Pergilah Senja, Karena Pilihan yang Kupunya Hanya Melupakanmu

Kalau pada akhirnya aku harus memilih, lalu pilihan apa yang ku pillih? Apakah melupakanmu adalah satu-satunya pilihan yang ku punya? Lalu untuk apa adanya kata pilihan sedangkah alternatif yang kumiliki hanya MELUPAKANMU? Benarkah tak ada pilihan lain? Seperti, mengulang semuanya? Atau kau kembali padaku? Atau apalah. :’( kenapa aku hanya punya pilihan, MELUPAKAN? Kau tau bukan aku bukan orang yang handal melupakan. Aku adalah pengingat yang hebat, aku terus mengingat apa yang telah terjadi, bahkan hal kecil yang kita lalui. Aku ingat semua. Jadi berilah aku pilihan yang lainnya, selain MELUPAKAN.
Aku ingat setiap detik yang kita lewati. Aku ingat waktunya, aku ingat tempatnya. Aku ingat tiap ekspresi wajahmu. Yang kulupakan sekarang adalah suaramu. Ya, aku lupa bagaimana dulu suara mu meneduhkan tiap hembus nafasku. Seperti dulu, saat aku tak pernah ingin malam cepat berlalu ketika suaramu menemaniku menjemput mimpi. Aku ingin kemudian mengingat suaramu, tapi tak ada cela untukku, aku telah melupakan suara yang dahulu terus membuatku damai. Yah, aku salah. Aku ternyata tak sehandal apa yang ku katakan :’)

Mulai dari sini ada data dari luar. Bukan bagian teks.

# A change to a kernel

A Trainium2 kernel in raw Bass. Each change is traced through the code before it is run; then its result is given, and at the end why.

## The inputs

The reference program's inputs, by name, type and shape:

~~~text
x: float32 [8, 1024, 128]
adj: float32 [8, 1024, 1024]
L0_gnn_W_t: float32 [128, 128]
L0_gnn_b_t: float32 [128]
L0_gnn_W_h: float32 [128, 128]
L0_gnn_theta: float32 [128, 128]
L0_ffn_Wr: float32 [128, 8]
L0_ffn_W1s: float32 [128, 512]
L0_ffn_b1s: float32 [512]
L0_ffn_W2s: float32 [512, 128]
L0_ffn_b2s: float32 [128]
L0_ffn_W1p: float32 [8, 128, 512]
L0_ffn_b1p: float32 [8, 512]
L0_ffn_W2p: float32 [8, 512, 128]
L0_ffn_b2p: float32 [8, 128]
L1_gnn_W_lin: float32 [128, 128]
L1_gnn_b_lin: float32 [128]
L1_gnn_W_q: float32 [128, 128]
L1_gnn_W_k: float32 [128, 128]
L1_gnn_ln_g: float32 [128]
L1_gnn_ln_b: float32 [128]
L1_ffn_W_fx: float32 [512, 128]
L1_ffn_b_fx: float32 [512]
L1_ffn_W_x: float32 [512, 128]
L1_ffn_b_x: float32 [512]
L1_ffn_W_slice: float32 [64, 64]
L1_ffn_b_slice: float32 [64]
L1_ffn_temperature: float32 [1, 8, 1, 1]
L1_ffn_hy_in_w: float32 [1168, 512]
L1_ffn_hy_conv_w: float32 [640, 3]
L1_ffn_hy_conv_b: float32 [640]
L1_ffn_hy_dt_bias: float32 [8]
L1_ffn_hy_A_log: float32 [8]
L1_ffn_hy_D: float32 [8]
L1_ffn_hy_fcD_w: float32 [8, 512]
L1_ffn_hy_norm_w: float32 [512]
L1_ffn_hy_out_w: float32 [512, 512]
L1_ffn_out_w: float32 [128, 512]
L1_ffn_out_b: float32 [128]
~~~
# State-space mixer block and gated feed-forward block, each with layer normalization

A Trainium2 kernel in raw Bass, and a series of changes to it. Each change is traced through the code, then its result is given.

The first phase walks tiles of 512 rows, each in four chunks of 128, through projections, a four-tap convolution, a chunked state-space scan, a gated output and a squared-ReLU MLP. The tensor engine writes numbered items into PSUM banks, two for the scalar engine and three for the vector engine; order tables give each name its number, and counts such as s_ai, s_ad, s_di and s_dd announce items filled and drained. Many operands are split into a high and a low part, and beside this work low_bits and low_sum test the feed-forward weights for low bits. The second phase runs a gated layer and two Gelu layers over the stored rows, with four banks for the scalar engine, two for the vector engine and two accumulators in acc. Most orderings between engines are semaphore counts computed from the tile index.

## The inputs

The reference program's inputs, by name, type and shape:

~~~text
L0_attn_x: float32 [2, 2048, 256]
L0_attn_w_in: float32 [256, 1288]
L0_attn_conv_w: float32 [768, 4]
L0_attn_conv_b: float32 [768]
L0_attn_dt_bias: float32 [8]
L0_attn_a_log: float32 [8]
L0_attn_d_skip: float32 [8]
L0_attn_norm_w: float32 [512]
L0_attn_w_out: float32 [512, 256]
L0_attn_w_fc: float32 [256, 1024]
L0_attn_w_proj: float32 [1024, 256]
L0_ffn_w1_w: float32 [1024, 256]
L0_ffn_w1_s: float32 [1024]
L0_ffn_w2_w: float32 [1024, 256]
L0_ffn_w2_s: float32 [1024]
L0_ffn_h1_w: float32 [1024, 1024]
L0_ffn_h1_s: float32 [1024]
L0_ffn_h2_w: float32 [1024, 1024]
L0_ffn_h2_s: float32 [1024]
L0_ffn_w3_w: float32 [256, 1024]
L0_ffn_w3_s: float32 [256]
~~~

Kamuku, akhir-akhir ini aku lebih sering mengingatmu dengan sebutan kamuku. Karena sesungguhnya aku ingin belajar, untuk tak mengingat lagi. Mungkin aku akan melupakan dari hal terbesar, yaitu namamu. Walau itu hal bodoh, dan tak kan pernah ku bisa. Tapi apa salahnya? Setidaknya aku jauh lebih lega, tak merasa bergetar setiap kali ku sebut namamu. Dan dunia tak akan tau, kalau kamuku adalah kamu.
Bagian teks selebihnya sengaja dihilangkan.